As mentioned above, use of the older antiretroviral abacavir is known to increase the risk of heart attack. In the REPRIEVE cohort, former abacavir usage was associated with a 50% raised risk of MACE and current use with a 42% raised risk. However, a study from the Royal Free Hospital in London found 111 of its patients were still taking abacavir and of these, over 40% were not on statins. In most cases it was unclear why not, but 28% of them had refused statins.
Should GPs be assessing people with HIV for statins, not HIV clinics?
Given these poor figures for statin initiation via HIV clinics, one more study at BHIVA – and the only one selected for oral rather than poster presentation – looked at direct initiation of statins by GPs.
The presenter was Dr Samantha Preston, who is one of the GP HIV champions for Fast-Track Cities London, meaning that she has undertaken additional training in HIV and works to disseminate HIV knowledge through primary care practices, with the aim of improving the quality of life for people living with HIV in the local area.
The scheme involved using the electronic medical records of seven GP practices in the borough of Islington to assess MACE risk in those living with HIV. A training session on REPRIEVE for doctors, pharmacists and other staff was organised and in the end five practices became fully involved.
Among these five practices, 297 patients with HIV aged over 40 were identified, 103 of them (35%) already on statins, with two-thirds of those already initiated by the GP for reasons other than HIV, such as high cholesterol.
Of 194 patients not yet on statins, 142 (73%) were offered a consultation with a pharmacist, and in the end 44 (23% of all eligible) started statins. This is twice as many eligible patients prescribed statins as in the HIV clinic studies.

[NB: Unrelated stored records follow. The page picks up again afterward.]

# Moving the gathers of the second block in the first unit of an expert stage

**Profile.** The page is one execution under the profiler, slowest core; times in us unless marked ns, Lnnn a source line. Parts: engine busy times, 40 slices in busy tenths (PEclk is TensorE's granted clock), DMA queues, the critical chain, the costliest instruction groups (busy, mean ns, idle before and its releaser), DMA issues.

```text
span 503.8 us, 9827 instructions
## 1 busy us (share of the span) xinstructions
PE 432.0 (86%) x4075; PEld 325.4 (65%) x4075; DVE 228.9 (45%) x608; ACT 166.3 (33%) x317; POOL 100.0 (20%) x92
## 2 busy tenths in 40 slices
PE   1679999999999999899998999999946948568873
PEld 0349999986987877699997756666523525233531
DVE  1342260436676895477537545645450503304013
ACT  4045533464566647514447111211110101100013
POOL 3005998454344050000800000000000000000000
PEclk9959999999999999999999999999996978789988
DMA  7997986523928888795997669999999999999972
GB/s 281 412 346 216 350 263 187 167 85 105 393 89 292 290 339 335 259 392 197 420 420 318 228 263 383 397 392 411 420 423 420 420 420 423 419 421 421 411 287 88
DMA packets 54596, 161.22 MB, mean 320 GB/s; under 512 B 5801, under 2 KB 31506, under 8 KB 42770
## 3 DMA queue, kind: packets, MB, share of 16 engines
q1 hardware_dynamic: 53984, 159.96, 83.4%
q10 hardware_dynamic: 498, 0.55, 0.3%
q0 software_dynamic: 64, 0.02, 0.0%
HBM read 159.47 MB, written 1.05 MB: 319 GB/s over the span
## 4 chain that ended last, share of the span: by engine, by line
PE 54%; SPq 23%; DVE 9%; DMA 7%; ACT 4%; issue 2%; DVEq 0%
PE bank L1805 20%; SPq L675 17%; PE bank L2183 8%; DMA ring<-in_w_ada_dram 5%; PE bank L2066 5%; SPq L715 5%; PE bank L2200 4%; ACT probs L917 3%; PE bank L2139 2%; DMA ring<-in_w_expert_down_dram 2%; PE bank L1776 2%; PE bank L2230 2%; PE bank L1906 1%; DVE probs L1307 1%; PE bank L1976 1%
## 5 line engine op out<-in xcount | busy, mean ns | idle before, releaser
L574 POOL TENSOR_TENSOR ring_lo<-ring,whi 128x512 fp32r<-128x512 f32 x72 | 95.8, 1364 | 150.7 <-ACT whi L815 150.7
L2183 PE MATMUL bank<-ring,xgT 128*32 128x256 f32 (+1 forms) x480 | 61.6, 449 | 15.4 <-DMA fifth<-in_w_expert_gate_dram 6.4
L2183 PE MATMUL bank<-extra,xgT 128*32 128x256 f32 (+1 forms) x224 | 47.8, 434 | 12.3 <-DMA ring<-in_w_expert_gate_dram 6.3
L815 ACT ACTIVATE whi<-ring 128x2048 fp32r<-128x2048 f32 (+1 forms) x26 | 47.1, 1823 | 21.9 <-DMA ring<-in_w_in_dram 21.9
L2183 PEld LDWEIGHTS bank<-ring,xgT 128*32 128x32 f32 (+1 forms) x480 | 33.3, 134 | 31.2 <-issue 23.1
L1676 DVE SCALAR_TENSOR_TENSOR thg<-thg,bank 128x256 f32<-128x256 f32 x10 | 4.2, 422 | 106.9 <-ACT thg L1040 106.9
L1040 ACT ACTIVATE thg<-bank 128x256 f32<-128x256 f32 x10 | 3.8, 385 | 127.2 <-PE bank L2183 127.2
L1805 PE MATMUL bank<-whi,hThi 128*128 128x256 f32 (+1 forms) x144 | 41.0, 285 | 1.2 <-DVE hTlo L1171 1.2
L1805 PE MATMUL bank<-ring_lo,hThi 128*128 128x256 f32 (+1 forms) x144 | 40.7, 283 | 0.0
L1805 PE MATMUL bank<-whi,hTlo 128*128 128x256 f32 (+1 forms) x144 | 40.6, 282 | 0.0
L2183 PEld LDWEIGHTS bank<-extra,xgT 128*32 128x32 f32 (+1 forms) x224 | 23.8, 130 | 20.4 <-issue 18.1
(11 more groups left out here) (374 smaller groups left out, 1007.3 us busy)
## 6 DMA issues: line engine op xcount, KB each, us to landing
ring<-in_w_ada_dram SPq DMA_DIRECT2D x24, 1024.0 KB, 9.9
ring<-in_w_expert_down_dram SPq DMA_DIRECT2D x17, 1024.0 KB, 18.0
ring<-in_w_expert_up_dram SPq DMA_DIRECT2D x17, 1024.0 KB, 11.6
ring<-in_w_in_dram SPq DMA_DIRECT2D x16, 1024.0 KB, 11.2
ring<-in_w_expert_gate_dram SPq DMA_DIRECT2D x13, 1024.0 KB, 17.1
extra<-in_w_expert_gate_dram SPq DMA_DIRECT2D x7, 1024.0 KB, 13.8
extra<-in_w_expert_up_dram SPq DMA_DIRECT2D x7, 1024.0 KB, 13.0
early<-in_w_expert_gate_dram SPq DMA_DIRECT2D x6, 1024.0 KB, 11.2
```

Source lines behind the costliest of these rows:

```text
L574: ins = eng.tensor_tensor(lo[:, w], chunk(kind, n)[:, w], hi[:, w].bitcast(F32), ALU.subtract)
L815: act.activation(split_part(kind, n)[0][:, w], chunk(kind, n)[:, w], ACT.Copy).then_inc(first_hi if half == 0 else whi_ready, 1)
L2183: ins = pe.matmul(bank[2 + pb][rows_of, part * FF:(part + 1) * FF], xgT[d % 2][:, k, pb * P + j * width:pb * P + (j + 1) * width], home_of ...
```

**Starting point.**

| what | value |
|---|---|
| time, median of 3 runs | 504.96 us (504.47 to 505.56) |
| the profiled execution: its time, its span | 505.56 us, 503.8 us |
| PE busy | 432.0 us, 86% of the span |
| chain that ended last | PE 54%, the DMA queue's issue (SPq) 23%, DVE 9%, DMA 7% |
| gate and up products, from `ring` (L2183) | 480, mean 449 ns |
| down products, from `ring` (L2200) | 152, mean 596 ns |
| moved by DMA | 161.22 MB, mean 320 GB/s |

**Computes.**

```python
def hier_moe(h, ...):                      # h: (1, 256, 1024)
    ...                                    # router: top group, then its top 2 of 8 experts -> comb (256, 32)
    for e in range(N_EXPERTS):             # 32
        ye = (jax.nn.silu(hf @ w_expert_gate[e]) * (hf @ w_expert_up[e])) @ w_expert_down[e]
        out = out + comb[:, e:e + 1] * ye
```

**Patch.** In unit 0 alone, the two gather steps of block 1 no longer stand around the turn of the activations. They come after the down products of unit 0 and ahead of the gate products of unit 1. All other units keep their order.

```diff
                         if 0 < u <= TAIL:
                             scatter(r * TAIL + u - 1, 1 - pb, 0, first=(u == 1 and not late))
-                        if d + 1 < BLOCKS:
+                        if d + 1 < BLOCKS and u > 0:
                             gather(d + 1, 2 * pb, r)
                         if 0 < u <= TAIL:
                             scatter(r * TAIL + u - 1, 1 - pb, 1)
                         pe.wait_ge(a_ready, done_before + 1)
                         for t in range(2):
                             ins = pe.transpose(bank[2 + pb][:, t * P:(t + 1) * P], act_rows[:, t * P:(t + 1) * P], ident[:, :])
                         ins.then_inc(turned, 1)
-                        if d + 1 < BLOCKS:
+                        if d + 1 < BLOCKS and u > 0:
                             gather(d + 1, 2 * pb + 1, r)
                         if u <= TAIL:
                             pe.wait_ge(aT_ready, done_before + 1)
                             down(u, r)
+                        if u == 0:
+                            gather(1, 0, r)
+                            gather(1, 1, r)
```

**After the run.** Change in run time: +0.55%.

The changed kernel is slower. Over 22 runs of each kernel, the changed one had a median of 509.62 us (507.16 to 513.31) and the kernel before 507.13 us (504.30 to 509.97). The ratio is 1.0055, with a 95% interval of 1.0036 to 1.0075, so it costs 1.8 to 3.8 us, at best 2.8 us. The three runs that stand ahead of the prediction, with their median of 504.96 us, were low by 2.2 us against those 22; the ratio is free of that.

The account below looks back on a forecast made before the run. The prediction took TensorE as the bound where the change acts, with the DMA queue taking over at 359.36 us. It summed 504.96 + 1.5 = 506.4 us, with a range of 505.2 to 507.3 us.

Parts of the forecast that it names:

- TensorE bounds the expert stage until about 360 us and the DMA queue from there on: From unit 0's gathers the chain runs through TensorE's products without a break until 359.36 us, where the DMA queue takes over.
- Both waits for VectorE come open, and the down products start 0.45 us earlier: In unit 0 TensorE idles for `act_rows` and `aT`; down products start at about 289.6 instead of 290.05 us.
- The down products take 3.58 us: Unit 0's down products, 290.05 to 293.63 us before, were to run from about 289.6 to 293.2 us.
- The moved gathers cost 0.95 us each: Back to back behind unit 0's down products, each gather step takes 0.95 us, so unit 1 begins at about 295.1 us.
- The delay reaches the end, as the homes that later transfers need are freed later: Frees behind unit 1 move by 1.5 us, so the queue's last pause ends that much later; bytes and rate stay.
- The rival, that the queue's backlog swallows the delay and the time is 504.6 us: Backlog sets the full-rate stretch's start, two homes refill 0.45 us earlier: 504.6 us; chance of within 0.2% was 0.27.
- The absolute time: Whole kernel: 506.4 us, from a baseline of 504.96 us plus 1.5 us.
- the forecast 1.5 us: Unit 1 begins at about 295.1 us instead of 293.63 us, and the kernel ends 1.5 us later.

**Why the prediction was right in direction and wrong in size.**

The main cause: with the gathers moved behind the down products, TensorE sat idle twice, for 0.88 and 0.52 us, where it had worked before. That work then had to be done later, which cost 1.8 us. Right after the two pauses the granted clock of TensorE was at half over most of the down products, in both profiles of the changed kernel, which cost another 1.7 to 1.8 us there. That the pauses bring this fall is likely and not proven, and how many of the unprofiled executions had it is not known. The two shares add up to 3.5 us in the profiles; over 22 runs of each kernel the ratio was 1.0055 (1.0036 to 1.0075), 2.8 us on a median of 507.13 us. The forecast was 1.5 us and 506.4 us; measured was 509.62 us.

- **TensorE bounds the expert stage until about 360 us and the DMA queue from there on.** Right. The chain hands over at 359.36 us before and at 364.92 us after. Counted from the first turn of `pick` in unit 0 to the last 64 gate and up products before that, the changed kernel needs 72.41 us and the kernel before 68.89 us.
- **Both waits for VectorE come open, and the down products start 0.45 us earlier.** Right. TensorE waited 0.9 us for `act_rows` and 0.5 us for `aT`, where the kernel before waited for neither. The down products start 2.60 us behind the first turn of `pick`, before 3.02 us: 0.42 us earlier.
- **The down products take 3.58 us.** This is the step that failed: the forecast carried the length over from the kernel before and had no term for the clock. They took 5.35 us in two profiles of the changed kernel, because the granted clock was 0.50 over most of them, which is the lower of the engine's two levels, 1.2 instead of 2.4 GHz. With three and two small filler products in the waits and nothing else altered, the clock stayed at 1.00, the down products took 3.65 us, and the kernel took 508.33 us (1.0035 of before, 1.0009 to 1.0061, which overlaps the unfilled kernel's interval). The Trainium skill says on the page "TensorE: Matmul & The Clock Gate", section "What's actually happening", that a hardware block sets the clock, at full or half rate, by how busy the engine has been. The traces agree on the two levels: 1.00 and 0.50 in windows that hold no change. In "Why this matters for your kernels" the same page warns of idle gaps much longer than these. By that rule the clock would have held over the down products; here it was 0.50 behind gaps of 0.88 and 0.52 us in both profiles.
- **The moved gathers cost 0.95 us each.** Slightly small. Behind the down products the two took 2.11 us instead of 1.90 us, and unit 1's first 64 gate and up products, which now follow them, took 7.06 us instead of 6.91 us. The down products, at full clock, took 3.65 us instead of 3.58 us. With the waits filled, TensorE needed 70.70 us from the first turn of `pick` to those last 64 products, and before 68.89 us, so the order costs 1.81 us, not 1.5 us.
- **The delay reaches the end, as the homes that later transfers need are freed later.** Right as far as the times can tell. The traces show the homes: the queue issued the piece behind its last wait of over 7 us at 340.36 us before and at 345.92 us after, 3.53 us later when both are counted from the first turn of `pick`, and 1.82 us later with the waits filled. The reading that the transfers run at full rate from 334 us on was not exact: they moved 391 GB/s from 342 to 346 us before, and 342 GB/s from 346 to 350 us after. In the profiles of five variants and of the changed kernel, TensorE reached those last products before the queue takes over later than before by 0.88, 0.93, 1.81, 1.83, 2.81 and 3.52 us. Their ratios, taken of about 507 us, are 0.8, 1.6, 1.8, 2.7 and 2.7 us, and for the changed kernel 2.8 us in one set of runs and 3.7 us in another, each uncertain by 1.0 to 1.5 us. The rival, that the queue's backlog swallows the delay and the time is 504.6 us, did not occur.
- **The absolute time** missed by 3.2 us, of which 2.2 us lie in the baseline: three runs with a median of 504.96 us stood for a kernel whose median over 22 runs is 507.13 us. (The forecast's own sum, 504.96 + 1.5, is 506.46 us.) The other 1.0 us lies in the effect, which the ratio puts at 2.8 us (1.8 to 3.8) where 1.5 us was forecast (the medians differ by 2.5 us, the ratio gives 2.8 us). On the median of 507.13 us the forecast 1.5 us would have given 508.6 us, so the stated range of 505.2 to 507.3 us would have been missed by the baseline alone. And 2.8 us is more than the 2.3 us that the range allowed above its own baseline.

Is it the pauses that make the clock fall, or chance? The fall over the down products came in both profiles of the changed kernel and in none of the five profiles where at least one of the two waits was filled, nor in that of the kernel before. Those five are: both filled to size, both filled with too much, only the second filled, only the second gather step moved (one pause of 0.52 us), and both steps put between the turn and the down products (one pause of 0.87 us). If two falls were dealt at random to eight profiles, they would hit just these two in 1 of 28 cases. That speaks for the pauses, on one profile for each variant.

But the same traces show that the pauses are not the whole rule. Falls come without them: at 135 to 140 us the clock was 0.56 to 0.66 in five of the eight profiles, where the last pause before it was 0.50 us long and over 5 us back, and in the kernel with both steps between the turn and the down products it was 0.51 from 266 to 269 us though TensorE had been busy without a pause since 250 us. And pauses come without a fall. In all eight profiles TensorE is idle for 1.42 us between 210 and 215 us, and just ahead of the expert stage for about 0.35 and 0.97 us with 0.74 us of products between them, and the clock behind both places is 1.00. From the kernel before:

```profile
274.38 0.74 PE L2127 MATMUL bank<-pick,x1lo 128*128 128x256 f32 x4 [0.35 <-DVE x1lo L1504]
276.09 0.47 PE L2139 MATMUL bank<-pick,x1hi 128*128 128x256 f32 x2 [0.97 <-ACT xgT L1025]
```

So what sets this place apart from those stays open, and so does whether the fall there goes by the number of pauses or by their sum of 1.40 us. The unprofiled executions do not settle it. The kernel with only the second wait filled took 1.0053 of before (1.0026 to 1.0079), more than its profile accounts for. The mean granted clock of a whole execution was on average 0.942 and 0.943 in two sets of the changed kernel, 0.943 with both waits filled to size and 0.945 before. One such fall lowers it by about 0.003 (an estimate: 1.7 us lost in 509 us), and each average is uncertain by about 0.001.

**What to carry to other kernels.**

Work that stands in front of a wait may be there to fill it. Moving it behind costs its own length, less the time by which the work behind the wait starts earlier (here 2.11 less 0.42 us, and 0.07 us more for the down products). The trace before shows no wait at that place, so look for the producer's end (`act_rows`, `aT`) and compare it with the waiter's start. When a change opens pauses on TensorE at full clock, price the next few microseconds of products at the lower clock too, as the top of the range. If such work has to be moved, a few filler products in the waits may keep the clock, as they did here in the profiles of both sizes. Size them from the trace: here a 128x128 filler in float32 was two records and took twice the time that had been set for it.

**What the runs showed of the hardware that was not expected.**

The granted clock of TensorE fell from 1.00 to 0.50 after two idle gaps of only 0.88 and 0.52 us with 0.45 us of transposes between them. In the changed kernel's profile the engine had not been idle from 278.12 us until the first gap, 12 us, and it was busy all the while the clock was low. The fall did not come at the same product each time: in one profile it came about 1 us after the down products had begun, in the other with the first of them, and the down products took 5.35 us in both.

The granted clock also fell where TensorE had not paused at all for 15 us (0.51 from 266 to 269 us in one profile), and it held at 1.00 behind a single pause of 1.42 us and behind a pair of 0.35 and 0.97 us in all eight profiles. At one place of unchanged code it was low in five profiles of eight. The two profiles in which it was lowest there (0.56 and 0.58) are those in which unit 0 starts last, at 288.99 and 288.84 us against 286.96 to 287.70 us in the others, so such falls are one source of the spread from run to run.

A short feedback questionnaire was sent to patients following the consultation to try and gain some qualitative feedback. Although the response rate was low, all who replied agreed that the experience improved their confidence in discussing their HIV status with their GP surgery – a bonus in the UK, where HIV is not often dealt with in primary care.
Preston S et al. Statin initiation in primary care for people living with HIV by practice-based pharmacists in Islington. British HIV Association Spring Conference 2025, Brighton, abstract O04, 2025.

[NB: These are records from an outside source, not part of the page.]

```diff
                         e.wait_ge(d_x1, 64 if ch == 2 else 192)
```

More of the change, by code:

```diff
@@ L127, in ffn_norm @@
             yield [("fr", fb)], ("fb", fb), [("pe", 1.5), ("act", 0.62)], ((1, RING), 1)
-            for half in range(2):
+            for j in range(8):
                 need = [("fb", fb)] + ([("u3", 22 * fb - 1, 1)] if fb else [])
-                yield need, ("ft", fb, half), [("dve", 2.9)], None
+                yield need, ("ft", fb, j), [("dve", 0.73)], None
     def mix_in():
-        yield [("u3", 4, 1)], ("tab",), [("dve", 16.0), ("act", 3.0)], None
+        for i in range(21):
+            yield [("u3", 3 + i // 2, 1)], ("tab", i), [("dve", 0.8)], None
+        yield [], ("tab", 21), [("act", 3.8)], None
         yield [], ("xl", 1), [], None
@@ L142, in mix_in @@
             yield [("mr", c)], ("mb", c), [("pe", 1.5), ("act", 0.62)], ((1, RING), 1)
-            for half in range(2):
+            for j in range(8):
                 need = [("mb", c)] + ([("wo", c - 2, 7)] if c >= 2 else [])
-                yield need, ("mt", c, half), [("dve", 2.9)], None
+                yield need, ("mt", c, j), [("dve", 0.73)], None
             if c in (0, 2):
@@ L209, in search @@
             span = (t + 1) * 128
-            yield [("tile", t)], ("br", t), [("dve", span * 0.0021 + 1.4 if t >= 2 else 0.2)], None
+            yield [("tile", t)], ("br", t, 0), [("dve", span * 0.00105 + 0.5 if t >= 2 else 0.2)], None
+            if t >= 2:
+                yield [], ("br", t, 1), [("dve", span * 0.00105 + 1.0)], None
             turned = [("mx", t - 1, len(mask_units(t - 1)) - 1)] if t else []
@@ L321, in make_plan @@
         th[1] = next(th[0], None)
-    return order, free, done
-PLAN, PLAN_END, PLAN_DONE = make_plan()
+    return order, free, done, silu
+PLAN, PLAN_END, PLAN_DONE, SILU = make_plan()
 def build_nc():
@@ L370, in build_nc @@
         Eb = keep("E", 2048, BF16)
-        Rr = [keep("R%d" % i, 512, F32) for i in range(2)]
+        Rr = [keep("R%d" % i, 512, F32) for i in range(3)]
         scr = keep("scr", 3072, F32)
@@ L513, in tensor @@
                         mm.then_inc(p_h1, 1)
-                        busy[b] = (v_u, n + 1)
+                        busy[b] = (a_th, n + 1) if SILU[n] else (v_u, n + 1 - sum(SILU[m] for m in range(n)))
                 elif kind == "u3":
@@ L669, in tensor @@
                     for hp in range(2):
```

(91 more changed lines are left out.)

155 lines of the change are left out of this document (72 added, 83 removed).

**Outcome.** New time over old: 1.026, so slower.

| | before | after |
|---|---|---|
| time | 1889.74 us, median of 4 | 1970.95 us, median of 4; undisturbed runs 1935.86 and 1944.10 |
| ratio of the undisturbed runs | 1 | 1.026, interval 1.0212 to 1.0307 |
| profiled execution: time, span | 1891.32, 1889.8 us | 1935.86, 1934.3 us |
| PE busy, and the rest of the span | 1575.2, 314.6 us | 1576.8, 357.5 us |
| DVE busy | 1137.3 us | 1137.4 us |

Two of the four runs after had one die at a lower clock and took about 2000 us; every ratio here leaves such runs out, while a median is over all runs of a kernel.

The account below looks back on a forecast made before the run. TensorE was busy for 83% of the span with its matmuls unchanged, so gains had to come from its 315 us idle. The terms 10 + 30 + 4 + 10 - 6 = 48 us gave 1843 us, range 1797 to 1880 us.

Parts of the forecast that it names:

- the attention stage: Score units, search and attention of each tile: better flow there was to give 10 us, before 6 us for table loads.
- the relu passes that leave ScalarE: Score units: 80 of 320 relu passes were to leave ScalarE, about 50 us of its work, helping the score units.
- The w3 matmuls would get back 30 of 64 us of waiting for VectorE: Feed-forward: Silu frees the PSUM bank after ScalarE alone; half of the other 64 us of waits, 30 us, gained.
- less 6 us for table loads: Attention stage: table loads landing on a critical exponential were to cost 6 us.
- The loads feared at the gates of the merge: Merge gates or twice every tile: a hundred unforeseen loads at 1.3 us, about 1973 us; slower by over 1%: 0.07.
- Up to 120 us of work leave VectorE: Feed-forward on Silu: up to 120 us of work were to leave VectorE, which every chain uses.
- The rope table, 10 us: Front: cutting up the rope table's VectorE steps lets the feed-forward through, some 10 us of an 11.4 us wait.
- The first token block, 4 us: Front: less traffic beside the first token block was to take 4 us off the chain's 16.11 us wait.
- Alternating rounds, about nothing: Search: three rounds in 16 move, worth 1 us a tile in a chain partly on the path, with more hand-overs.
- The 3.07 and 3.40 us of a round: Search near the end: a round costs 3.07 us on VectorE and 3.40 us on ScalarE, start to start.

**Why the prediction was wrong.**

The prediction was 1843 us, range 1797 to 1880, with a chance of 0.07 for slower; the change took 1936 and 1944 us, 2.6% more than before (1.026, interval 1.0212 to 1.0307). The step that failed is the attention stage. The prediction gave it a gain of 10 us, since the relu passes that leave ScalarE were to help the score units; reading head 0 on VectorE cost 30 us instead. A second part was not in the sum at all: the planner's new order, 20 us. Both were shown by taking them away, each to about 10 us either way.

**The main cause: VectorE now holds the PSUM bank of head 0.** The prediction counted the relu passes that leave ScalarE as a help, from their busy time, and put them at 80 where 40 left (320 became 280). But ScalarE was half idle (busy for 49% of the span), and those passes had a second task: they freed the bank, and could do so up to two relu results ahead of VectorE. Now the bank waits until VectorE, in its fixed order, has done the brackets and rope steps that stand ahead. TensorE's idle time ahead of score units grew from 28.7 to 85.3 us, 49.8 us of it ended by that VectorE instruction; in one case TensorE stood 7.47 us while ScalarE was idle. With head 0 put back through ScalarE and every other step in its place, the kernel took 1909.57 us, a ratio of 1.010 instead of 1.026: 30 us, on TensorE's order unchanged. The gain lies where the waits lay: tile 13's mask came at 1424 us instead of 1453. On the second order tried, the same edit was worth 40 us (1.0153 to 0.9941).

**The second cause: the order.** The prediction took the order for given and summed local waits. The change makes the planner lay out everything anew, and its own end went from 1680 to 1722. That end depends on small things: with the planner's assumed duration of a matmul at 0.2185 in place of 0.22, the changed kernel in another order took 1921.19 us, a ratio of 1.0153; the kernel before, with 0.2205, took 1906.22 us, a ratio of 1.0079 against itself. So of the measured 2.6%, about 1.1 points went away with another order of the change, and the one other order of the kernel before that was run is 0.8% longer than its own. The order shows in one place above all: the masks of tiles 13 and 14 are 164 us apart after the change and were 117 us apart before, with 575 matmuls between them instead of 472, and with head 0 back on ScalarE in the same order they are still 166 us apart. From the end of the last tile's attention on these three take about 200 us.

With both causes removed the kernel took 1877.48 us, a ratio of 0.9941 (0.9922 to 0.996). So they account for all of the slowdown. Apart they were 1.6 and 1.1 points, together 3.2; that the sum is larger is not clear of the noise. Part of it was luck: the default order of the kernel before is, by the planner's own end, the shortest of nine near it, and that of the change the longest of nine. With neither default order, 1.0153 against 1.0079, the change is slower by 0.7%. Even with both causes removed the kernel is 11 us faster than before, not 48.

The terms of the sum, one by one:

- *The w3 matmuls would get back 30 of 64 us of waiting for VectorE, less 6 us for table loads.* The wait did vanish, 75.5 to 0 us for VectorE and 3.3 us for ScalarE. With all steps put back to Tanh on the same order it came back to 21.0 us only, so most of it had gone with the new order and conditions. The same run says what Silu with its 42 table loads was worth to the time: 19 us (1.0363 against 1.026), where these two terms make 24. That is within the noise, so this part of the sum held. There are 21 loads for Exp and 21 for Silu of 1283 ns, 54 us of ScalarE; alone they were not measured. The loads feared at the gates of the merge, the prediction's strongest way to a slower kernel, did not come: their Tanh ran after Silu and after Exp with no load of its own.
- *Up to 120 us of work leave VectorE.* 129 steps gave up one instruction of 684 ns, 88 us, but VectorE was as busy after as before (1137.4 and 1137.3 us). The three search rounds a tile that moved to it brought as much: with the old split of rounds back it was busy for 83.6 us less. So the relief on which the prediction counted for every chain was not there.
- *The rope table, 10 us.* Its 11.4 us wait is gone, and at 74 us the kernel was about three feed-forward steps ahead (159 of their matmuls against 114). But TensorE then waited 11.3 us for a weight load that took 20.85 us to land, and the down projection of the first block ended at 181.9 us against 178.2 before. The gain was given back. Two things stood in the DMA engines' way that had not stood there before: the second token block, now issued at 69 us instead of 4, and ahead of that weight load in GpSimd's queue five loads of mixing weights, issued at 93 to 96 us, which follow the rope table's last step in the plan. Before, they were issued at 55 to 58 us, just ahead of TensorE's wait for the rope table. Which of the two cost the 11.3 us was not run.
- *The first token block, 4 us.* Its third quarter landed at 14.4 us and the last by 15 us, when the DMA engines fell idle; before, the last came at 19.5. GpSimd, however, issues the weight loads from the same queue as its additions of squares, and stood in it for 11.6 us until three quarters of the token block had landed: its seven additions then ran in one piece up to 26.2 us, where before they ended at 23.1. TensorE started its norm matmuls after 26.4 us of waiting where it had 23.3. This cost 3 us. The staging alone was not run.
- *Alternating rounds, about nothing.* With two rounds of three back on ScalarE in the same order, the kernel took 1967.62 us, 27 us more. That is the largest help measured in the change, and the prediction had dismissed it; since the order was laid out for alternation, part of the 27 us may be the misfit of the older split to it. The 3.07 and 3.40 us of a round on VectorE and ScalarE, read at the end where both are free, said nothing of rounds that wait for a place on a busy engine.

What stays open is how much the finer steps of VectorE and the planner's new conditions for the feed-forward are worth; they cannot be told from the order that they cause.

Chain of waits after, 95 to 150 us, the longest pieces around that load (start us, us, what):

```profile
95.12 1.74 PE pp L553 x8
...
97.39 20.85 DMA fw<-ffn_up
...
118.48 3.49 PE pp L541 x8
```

Fakoya A et al. Audit of statin uptake, abacavir use and advice given across three London clinics in people living with HIV aged 40-50. British HIV Association Spring Conference 2025, Brighton, abstract A055, 2025.
Sikdar RF et al. Audit of lipid management in HIV clinics in Buckinghamshire. British HIV Association Spring Conference 2025, Brighton, abstract A071, 2025.
Breheny CG et al. Providing best-practice cardiovascular care in people living with HIV: a single-centre evaluation of statin prescription. British HIV Association Spring Conference 2025, Brighton, abstract A073, 2025.
Darnley A et al. Investigating the gap between statin recommendation and prescription uptake in people living with HIV. British HIV Association Spring Conference 2025, Brighton, abstract A078, 2025.
Liu M et al. Statin therapy for people over 40 years old living with HIV; a retrospective study. British HIV Association Spring Conference 2025, Brighton, abstract A092, 2025.
Akinboro O et al. A contemporary audit of statin prescribing for primary cardiovascular prevention in people living with HIV on abacavir therapy. British HIV Association Spring Conference 2025, Brighton, abstract A084, 2025.